Homework 1 Solution

CS 318

1. (15 pts.) Consider a single processor timesharing system which supports a large number of interactive users. Each time a process gets the processor, the interrupt timer is set to interrupt after the quantum expires. Assume that each process has the same quantum.
   1. What would be the effect of setting the quantum at a very large value, say 10 minutes? What sort of process behavior(s) would preclude this effect?

      From a user's perspective, the system would appear to be extremely overloaded. There would be very long waits for responses from the system. I/O bound processes would tend to obscure this effect.

   2. What would be the effect if the quantum were set to a very small value, say a few processor cycles (machine instructions)?

      Too many of the processor's cycles would be used for the overhead inherent in context switching. Response times would be less than in the previous case, but turnaround times would be much greater than the ideal.

   3. Obviously, an appropriate quantum must be between the values previously mentioned. If you could vary the quantum, how would you determine when you had chosen the ``right'' value? What factors make this value right from the user's standpoint? What factors make it right from the system's standpoint?

      When users stopped complaining about response and turnaround times. When quantums are adjusted so that users are happy with these times, each user feels that they have the machine to themselves. From the system's standpoint, we want to minimize overhead and maximize job throughput.

2. (15 pts.) In Unix, a signal is an abstraction of an interrupt. Non-privileged users are permitted to install their own signal handlers.

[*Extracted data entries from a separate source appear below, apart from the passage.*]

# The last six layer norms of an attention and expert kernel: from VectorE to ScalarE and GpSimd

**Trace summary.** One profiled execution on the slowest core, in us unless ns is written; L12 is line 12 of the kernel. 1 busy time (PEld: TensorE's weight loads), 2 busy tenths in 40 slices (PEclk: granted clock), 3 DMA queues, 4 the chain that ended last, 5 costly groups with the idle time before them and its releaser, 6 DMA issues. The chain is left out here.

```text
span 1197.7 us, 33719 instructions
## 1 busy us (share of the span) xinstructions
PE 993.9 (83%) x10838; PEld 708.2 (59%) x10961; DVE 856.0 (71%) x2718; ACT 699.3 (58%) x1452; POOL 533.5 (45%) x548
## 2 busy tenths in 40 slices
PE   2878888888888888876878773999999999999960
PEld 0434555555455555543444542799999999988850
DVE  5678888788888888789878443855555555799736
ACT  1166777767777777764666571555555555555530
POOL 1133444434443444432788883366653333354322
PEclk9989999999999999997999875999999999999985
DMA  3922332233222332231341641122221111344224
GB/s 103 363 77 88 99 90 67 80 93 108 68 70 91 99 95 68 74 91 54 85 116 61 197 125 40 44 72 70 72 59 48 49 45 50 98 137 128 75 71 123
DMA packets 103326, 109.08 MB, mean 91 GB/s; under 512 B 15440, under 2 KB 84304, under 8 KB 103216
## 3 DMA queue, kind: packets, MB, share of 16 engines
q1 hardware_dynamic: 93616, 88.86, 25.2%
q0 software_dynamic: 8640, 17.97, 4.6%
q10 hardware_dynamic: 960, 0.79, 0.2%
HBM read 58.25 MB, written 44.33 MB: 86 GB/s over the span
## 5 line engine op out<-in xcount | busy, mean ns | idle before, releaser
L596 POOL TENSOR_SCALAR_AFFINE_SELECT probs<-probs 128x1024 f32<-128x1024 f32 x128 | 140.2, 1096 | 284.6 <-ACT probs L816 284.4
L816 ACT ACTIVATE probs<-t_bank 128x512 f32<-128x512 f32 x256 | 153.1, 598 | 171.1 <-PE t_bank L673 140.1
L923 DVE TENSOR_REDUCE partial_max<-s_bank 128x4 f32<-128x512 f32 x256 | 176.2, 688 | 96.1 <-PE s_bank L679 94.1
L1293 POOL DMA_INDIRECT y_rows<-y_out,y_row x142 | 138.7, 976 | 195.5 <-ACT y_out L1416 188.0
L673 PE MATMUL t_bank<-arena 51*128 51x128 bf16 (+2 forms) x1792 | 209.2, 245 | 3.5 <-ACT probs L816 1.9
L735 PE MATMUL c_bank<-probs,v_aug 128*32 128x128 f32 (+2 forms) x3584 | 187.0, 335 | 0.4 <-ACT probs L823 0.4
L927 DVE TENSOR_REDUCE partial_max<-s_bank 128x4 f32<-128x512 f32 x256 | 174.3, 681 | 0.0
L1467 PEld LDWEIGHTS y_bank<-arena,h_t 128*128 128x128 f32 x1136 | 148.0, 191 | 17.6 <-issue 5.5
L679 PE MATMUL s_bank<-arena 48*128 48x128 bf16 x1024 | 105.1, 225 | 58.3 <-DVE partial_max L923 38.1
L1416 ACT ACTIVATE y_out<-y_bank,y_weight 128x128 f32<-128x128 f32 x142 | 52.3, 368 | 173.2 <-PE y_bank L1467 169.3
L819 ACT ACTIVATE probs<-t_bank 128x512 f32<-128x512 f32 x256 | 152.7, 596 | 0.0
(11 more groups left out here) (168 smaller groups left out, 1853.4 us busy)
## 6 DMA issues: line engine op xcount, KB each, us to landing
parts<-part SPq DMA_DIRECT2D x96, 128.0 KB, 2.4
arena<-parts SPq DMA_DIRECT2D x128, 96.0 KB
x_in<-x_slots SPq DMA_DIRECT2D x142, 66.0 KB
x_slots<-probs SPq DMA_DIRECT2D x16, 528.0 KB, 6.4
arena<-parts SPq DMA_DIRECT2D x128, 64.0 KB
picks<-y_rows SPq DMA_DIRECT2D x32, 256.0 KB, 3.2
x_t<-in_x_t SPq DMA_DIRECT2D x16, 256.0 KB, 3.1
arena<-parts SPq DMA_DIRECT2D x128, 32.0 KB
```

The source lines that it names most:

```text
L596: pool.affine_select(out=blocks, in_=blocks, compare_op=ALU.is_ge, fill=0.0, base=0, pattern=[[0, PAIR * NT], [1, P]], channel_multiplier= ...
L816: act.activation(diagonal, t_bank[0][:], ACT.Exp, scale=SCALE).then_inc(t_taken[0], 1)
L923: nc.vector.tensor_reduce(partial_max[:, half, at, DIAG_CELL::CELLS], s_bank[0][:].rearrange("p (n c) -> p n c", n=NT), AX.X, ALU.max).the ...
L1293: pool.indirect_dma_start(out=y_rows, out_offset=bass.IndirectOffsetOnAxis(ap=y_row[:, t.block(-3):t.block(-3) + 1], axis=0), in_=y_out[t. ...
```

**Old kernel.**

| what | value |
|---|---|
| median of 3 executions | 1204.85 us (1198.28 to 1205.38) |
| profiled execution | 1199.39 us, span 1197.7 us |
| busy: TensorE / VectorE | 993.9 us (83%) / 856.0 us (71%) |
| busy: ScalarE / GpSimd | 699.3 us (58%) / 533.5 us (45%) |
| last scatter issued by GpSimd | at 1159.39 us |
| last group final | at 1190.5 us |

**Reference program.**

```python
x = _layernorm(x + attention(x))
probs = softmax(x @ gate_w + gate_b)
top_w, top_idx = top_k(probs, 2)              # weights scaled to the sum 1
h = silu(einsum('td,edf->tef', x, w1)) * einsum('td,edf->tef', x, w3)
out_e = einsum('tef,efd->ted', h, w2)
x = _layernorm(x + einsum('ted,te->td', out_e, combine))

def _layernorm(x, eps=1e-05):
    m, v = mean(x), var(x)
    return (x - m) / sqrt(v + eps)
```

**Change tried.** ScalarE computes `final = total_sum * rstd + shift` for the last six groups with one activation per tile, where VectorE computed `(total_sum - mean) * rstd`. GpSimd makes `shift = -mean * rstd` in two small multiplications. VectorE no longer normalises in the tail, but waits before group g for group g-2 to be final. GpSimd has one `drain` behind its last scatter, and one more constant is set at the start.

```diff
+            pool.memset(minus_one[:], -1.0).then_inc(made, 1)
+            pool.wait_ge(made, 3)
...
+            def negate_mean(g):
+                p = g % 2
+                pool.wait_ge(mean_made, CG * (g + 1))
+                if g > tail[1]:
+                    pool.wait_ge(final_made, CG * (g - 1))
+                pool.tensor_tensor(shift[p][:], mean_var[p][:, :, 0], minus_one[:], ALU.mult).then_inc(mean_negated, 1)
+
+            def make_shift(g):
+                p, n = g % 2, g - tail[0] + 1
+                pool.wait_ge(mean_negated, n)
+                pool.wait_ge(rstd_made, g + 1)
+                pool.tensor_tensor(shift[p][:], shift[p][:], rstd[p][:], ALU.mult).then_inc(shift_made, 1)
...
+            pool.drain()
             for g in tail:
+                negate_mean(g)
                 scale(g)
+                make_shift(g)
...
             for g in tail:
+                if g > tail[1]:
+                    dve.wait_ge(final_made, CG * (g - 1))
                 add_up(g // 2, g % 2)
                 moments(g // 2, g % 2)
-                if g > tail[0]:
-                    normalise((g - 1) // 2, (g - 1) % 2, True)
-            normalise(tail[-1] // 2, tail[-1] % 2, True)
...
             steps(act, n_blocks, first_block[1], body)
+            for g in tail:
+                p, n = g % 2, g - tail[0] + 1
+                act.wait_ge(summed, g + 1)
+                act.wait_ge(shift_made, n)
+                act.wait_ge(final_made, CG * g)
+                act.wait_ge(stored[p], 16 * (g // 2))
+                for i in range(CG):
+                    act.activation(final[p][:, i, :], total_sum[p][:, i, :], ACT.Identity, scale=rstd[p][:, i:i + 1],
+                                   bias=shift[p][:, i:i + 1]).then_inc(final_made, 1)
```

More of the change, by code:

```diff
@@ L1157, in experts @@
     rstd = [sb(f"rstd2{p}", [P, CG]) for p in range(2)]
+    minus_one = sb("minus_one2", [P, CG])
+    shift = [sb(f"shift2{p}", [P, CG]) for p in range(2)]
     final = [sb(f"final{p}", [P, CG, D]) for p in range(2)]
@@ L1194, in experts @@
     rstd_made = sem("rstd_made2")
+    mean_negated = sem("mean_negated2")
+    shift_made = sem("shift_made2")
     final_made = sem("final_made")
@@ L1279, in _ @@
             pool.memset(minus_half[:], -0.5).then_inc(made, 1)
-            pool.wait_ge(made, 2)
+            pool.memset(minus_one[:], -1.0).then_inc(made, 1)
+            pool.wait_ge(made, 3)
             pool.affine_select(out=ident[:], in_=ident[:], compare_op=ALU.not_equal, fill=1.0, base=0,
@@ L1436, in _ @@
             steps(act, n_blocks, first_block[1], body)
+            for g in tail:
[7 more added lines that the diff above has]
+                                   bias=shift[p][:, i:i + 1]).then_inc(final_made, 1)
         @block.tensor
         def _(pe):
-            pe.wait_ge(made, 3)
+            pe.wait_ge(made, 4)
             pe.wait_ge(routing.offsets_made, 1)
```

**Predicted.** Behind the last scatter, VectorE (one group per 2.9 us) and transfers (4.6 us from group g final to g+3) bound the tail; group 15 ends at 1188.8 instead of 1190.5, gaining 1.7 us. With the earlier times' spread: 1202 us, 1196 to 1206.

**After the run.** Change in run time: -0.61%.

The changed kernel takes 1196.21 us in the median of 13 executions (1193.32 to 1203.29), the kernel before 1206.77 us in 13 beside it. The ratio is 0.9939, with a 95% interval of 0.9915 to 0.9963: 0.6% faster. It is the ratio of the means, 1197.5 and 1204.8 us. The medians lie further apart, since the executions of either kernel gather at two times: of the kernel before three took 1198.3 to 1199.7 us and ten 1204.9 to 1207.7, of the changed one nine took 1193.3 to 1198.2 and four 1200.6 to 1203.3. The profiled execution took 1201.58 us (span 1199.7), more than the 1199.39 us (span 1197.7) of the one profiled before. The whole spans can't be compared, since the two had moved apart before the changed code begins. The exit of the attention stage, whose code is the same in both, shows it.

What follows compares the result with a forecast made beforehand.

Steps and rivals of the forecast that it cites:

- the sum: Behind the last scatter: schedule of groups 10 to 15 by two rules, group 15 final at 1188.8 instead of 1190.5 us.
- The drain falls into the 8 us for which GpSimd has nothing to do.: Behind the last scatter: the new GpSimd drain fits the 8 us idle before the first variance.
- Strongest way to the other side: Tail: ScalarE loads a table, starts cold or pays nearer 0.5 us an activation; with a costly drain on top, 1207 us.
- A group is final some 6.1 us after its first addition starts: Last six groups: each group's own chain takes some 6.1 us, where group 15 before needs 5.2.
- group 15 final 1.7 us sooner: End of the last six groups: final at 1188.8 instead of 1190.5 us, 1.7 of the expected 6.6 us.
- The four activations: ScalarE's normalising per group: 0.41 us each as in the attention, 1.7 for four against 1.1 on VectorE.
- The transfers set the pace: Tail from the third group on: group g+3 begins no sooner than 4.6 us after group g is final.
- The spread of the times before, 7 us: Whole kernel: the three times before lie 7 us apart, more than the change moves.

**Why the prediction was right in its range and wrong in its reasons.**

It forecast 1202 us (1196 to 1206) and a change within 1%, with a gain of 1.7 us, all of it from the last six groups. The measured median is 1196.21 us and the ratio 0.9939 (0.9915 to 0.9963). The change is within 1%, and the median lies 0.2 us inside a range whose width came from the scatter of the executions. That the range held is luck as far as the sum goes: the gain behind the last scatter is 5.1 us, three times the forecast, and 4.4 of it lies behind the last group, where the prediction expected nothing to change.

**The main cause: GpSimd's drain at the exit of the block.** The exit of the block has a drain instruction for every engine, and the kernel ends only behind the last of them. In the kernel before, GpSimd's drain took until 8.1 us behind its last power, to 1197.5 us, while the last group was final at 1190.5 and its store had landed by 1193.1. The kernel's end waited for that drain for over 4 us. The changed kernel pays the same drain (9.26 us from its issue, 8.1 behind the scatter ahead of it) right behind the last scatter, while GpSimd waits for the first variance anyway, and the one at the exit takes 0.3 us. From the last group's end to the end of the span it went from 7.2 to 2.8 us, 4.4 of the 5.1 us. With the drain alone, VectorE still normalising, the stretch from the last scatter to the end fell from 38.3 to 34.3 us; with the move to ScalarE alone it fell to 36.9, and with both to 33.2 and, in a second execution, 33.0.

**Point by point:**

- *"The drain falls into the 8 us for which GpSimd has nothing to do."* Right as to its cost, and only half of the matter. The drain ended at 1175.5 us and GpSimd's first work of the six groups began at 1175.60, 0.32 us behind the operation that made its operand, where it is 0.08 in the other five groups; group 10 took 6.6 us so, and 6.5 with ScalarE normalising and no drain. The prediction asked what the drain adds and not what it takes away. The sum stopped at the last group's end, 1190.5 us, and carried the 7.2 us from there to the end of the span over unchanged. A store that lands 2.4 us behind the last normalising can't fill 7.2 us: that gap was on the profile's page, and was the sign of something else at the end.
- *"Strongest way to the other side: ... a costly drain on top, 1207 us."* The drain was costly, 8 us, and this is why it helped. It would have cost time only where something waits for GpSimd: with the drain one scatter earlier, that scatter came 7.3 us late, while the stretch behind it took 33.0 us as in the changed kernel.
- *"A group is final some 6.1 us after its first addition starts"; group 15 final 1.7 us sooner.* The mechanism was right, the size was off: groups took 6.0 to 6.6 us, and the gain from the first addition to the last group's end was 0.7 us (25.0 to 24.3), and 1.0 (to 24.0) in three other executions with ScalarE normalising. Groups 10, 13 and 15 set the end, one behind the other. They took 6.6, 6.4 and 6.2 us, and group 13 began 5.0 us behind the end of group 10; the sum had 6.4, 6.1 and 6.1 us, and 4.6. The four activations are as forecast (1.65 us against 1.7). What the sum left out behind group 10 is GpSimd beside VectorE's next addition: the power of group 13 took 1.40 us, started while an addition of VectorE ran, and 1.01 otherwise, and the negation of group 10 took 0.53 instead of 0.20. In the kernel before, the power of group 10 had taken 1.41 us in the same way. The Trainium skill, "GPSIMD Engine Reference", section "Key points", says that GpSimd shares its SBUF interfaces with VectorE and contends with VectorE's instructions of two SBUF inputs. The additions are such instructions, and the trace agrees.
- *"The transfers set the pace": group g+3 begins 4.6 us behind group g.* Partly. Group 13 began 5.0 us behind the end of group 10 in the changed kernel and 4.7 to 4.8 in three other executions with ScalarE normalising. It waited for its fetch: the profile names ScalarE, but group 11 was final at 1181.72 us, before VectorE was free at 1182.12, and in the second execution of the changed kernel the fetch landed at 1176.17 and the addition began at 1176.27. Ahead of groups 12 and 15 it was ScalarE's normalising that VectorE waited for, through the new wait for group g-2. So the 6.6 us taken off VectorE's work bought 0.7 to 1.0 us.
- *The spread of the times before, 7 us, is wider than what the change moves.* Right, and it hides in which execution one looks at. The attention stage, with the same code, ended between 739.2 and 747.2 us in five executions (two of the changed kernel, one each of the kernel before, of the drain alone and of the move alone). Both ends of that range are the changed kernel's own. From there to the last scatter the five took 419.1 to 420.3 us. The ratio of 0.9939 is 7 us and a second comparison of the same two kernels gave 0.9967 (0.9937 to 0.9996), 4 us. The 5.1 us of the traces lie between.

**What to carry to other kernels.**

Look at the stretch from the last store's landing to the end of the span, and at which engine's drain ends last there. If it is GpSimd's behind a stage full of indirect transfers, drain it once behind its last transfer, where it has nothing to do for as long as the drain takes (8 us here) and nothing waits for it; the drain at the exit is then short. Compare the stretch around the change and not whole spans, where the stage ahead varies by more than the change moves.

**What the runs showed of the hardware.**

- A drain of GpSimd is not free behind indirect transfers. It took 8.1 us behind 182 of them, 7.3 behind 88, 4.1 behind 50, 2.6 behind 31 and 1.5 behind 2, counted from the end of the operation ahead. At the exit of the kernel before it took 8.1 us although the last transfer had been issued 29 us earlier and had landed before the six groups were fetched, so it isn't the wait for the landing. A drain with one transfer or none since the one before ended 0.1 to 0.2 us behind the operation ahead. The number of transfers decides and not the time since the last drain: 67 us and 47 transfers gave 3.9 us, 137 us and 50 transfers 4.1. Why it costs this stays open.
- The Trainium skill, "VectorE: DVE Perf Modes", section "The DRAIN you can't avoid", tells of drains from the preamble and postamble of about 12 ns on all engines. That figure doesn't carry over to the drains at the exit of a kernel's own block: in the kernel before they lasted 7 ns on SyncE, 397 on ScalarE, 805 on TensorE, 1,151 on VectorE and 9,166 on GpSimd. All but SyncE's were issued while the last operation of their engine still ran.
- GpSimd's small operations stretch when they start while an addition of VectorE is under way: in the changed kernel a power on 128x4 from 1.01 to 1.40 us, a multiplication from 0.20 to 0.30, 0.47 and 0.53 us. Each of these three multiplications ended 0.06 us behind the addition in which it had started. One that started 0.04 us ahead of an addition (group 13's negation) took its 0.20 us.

Recall that interrupt handlers are run in supervisor mode.
   1. Explain why it would be a very bad idea to permit a user's signal handler to run in supervisor mode.

      A user then could write a signal handler which, for instance, halted the system, thus circumventing system security.

   2. Assuming that the mechanism used to invoke a signal handler places the CPU in supervisor mode, suggest a way (by writing pseudo-code) to safely run user's signal handlers. (Hint: assume that the CPU has a UserMode machine instruction which places the machine in user mode.)

      Construct the system so that the following wrapper is called in response to a signal. This wrapper places the system back in user mode then invokes the user's signal handler. This preserves system integrity.

      userSignalHandlerWrapper(argList)
      {
         userMode;
         invoke the user's signal handler, passing argList;
      }
      

3. (20 pts.) An alternative to the TAS instruction is the FAI (Fetch And Increment) instruction. Here are its semantics:

   int FAI(int& val)
   {
      return val++;   // Performed atomically.
   }
   

   Devise a solution to the critical section problem for n processes using this instruction. Instead, model your solution on the manner in which a bakery, for instance, serializes customer service by means of a number dispenser. Prove that your solution meets the three criteria of a solution to the critical section problem. Solutions which treat the FAI instruction as a ``glorified'' TAS instruction will be down-graded. Likewise, simple ports of the bakery algorithm will be down-graded.

   // Global variables.
   
   int current = 0;
   int next = 0;
   
   
   mutexbegin()
   {
      int myTicket = fai(next);
   
      while (current != myTicket)
         ;
   }
   
   
   mutexend()
   {
      ++current;
   }
   

   If n is less than MAXINT (usually the case), this will work even in the face of integer overflows.

   Correctness:

   1. Mutual exclusion: Observe that each process gets a unique, sequential value for myTicket (due to the semantics of fai) and that current has a unique value at each moment in time. If we assume that mutual exclusion is violated and that two processes are executing simultaneously in their critical sections, we derive a contradiction.

   2. Progress: Since myTicket values are meted out in a sequentially ascending order, some waiting process has the ``next ticket'' and it will be that process' turn when the process in its critical section executes mutexend() and increases current. A process not interested in entering its critical section will not hoard a ticket value and, hence, will not participate in the decision as to which process next enters its critical section.

   3. Bounding waiting: If there are n processes, a process' ticket number is at most n-1 greater than the value of current. After waiting a finite amount of time for each of the n-1 processes in before it, this process will be able to enter its critical section.